Monday (2/2): 4 mile run.
After two consecutive days off from running, my legs felt incredibly fresh. This run felt easy and was over in a flash.
Tuesday (2/3): barre workout and strength work.
A quad-burning good time with one of my standard YouTube workouts. After the barre workout, I added some extra strength, primarily squats, lunges, planks, and glute exercises.
Wednesday (2/4): 7 mile run.
I ran 3.5 easy miles with Emily and then 3.5 tempo miles solo. All of them felt hard, mentally more so than physically. My brain just wasn't in the game. In spite of my brain's sluggishness, I managed negative splits and a speedy finish.

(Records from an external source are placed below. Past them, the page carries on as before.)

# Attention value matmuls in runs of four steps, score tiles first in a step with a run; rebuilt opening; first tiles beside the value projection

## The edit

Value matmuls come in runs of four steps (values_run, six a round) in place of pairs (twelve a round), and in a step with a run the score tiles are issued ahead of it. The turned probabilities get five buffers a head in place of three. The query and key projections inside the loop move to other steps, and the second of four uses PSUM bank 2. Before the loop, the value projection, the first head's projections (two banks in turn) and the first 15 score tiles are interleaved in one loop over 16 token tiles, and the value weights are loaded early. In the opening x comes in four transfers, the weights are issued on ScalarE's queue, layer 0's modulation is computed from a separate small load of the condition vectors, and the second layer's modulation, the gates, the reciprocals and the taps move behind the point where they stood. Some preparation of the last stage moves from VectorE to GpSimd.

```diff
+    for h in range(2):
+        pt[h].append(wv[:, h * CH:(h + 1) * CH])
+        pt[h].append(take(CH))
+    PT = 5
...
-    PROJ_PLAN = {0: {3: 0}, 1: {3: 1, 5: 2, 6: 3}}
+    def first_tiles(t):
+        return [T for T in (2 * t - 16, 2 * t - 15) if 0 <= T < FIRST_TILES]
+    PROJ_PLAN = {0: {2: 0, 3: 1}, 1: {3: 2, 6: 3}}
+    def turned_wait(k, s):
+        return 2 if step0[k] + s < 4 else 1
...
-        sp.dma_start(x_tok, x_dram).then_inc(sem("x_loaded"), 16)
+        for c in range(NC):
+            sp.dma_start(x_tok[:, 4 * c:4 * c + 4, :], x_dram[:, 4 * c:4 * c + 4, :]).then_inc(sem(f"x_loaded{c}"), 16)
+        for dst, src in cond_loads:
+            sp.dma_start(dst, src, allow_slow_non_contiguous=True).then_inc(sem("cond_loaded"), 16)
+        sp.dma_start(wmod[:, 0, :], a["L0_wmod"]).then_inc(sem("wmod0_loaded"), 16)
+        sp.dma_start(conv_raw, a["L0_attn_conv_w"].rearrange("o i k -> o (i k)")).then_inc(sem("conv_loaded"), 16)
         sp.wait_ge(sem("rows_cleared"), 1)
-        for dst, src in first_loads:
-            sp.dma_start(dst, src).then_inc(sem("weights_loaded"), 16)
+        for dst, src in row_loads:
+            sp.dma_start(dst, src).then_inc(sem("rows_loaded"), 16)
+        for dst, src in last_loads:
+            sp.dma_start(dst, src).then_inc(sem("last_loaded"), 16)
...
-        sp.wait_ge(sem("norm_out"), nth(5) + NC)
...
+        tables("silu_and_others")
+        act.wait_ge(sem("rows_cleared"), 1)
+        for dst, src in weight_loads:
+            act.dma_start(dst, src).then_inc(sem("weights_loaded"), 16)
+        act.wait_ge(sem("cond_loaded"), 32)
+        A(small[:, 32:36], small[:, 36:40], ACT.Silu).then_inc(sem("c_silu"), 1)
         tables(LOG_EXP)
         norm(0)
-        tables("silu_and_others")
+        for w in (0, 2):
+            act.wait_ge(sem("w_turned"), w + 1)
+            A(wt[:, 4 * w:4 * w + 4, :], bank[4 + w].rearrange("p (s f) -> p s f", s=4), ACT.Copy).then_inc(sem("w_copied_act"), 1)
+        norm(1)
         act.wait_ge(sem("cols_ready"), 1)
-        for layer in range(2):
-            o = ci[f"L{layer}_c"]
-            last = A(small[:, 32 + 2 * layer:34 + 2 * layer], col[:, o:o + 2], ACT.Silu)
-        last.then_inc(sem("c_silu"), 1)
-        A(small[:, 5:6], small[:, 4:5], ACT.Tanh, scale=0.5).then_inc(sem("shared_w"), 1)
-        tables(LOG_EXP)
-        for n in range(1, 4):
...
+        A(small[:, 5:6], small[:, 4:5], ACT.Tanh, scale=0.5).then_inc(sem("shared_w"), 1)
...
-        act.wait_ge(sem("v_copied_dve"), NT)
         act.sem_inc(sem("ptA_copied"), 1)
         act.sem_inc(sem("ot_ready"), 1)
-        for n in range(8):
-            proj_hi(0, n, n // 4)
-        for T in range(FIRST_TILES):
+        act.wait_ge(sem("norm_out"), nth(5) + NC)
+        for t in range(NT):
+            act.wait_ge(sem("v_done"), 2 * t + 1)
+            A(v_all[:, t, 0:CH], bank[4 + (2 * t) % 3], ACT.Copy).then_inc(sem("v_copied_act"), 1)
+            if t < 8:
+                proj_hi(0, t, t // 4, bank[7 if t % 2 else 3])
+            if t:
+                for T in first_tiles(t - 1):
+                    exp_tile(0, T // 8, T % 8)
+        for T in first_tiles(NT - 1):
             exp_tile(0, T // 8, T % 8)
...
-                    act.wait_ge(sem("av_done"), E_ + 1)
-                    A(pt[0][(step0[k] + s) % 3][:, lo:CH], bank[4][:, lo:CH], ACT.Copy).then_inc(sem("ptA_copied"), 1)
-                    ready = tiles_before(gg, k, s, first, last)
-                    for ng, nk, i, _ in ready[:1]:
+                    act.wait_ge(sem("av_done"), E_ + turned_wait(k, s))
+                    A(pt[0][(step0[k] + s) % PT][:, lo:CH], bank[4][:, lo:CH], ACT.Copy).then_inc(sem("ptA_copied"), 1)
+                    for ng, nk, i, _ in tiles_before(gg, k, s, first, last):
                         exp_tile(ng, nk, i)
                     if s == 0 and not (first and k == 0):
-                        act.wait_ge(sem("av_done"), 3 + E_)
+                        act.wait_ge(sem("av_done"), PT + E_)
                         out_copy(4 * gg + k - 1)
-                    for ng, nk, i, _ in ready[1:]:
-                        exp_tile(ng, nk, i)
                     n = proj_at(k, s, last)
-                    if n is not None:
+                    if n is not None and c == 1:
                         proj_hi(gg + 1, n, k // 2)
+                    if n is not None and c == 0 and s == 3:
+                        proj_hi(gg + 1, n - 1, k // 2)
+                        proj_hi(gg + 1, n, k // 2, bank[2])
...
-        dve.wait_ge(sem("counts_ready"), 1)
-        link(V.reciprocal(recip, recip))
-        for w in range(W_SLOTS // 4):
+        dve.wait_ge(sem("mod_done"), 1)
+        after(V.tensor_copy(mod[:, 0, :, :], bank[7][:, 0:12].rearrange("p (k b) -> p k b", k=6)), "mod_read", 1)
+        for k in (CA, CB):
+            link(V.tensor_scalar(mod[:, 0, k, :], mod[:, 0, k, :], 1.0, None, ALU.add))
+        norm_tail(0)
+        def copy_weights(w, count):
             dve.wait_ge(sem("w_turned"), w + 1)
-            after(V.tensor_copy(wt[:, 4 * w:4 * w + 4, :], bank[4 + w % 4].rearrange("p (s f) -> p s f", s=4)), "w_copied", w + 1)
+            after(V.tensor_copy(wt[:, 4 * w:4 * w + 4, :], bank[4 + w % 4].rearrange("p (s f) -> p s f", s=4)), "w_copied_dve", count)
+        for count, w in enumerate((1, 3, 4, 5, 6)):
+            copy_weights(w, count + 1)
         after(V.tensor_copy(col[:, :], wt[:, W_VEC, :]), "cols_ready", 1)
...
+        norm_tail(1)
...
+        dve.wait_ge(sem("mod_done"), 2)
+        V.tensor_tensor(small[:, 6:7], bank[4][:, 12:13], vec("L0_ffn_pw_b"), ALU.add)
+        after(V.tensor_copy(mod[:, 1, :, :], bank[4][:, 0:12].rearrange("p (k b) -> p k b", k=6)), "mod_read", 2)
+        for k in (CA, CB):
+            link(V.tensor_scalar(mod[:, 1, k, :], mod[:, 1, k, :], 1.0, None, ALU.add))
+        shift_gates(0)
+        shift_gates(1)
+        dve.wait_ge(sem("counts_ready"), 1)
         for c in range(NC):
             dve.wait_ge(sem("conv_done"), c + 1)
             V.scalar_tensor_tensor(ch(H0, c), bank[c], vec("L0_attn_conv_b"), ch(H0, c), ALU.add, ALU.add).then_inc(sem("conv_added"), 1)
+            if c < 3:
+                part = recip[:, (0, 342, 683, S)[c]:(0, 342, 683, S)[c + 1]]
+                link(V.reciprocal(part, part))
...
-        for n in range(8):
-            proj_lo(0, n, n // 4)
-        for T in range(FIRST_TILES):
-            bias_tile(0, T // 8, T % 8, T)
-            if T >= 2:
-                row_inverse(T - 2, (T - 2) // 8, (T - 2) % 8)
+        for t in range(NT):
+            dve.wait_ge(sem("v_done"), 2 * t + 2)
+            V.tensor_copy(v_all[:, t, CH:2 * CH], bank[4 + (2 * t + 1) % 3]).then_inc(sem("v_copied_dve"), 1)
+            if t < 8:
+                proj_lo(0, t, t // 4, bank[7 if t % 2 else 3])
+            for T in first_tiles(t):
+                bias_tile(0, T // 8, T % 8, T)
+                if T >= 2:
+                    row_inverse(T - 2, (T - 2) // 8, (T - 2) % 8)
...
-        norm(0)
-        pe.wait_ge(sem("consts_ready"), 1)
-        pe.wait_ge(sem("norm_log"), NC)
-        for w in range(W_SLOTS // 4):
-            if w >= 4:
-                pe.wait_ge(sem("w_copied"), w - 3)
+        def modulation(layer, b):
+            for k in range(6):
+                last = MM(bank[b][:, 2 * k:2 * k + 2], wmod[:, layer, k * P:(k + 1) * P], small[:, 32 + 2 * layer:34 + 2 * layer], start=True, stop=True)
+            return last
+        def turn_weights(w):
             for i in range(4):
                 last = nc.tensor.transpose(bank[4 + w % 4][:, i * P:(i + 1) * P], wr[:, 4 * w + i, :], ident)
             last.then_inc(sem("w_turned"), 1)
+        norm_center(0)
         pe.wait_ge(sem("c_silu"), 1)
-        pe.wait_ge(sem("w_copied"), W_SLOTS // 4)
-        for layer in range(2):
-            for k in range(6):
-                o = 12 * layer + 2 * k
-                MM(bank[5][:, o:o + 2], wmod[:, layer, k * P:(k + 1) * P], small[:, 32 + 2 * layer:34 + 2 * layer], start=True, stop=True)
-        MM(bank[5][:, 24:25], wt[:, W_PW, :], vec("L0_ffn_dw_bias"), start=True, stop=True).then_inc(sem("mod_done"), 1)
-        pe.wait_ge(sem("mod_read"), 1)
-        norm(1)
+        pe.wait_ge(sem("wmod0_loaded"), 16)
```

Another of my standard YouTube workouts, this yoga sequence was just what I needed to stretch and relax. I followed it with strength work: squats, planks, pushups, glute and core work.
Friday (2/6): 4 mile run.
With patchy black ice on most of the side streets, I opted to run laps along the cleared main road. The scenery was dull and the wind was fierce, yet somehow I still liked this option better than the treadmill.
Emily is temporarily benched due to injury, so this was my running partner on Saturday. Long runs feel much longer without a BRF... |
Saturday (2/7): 13 mile run.
The weather was gorgeous - warm and sunny - but this did not feel like my best long run effort. Nothing major went wrong; it simply wasn't my day. However, I managed to keep relatively even splits through the first half and pulled off a fast finish (despite being stopped by a traffic light with less than half a mile to go!). All in all, a solid effort when I didn't have my best stuff.
Faux spring continued, and we all got out to enjoy it.
Enjoying the sunshine on a neighborhood walk with my crew :) |
So bring it on, second half of the plan! I'm ready for you.